• Task to complete
Return each line of the data below that contains the string "weight".

Source data:
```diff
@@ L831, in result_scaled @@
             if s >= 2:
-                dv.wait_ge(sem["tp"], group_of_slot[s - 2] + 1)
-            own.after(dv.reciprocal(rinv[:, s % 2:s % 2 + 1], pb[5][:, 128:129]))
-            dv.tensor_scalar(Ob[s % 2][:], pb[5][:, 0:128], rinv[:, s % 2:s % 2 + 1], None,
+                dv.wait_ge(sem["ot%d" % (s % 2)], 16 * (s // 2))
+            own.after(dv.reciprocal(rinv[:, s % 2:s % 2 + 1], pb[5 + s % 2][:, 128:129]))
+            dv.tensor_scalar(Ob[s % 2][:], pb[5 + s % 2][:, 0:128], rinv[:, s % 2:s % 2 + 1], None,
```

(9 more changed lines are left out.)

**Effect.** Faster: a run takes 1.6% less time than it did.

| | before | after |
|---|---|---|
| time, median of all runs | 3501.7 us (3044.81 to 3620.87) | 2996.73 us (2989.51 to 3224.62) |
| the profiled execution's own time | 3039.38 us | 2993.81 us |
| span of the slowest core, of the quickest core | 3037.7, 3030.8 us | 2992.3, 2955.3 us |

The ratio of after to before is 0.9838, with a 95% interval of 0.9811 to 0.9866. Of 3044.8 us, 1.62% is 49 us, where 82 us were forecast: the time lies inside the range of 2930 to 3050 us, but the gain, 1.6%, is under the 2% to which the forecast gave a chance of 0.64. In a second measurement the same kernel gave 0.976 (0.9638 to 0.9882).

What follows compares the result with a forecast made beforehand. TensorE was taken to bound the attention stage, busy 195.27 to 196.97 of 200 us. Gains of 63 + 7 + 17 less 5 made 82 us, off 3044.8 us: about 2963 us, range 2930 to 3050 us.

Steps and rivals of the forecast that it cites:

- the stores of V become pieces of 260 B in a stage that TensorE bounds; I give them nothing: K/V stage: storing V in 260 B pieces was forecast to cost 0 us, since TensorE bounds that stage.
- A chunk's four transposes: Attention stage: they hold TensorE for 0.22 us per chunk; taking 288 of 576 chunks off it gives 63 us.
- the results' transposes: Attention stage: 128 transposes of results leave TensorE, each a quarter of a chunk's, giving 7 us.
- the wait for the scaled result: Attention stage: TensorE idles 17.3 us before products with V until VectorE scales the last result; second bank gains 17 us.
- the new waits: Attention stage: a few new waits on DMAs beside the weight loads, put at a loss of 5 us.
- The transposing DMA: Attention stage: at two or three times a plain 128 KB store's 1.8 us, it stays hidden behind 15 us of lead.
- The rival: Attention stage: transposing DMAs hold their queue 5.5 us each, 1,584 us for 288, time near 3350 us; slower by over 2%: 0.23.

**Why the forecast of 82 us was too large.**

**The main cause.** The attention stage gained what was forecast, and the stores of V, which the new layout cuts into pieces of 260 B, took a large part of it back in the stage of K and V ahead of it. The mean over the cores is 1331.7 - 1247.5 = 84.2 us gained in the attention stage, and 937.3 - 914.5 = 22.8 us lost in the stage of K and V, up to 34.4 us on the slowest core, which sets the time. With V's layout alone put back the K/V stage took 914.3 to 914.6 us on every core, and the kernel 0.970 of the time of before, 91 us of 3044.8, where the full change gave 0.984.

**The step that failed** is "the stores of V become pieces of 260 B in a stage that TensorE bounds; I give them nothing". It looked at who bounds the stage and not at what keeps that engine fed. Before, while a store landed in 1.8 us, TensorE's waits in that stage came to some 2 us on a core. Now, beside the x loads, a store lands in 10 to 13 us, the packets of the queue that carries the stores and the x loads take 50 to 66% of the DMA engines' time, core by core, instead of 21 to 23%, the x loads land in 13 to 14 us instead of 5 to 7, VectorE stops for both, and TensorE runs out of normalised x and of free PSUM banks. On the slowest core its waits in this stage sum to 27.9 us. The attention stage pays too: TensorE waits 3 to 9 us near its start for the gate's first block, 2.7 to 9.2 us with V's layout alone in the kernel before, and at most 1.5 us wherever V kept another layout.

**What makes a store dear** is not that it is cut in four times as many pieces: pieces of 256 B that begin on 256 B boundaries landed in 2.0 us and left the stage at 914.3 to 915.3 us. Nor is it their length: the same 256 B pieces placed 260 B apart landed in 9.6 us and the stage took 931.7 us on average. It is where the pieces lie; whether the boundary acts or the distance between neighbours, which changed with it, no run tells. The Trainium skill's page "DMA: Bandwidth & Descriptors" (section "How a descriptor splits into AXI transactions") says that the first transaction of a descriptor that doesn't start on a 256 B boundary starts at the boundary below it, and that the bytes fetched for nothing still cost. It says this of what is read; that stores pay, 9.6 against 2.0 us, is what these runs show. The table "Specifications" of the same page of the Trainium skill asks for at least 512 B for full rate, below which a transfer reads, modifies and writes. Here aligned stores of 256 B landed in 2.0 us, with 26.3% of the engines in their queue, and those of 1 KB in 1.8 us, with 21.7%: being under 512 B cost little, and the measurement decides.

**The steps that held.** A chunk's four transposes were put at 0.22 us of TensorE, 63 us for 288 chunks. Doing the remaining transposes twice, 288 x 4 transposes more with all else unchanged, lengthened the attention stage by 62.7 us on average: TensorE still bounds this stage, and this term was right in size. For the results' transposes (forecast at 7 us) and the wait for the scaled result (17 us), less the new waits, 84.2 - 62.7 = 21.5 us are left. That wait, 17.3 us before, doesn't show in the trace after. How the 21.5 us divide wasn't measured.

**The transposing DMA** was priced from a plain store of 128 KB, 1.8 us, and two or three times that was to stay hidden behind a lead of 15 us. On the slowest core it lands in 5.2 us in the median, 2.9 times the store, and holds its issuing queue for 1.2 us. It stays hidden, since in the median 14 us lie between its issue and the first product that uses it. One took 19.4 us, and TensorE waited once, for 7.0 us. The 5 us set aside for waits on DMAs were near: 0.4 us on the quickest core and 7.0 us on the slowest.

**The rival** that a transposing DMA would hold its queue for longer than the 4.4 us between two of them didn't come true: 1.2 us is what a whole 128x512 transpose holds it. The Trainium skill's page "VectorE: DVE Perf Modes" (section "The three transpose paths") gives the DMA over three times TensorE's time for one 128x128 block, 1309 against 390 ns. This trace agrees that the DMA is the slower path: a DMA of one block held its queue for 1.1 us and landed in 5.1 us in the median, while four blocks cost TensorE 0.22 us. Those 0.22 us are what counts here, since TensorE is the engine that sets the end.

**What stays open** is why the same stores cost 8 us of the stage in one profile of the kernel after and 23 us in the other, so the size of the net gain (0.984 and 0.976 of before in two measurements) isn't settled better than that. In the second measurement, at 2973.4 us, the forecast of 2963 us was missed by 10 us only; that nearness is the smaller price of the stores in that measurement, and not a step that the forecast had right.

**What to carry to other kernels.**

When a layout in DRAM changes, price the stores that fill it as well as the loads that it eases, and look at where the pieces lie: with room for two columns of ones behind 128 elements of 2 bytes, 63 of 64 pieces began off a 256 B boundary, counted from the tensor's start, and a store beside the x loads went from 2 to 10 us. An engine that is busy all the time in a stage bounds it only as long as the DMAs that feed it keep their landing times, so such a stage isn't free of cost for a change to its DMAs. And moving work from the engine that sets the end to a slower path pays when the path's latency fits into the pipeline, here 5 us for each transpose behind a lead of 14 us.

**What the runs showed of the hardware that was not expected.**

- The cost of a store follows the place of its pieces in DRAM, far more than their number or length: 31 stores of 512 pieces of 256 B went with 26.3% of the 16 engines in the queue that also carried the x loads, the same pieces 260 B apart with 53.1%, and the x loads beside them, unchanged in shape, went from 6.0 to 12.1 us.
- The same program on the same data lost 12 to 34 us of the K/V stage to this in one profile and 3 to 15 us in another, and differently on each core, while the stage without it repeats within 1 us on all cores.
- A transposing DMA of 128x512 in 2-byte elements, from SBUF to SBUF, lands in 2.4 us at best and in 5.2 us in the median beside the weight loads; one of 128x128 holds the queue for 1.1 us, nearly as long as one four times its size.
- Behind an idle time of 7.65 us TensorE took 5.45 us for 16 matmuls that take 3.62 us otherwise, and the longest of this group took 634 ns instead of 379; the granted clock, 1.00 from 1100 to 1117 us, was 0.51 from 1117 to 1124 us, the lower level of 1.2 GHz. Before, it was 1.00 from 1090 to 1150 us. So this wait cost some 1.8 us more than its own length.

• Expected answer
- the new waits: Attention stage: a few new waits on DMAs beside the weight loads, put at a loss of 5 us.
- A transposing DMA of 128x512 in 2-byte elements, from SBUF to SBUF, lands in 2.4 us at best and in 5.2 us in the median beside the weight loads; one of 128x128 holds the queue for 1.1 us, nearly as long as one four times its size.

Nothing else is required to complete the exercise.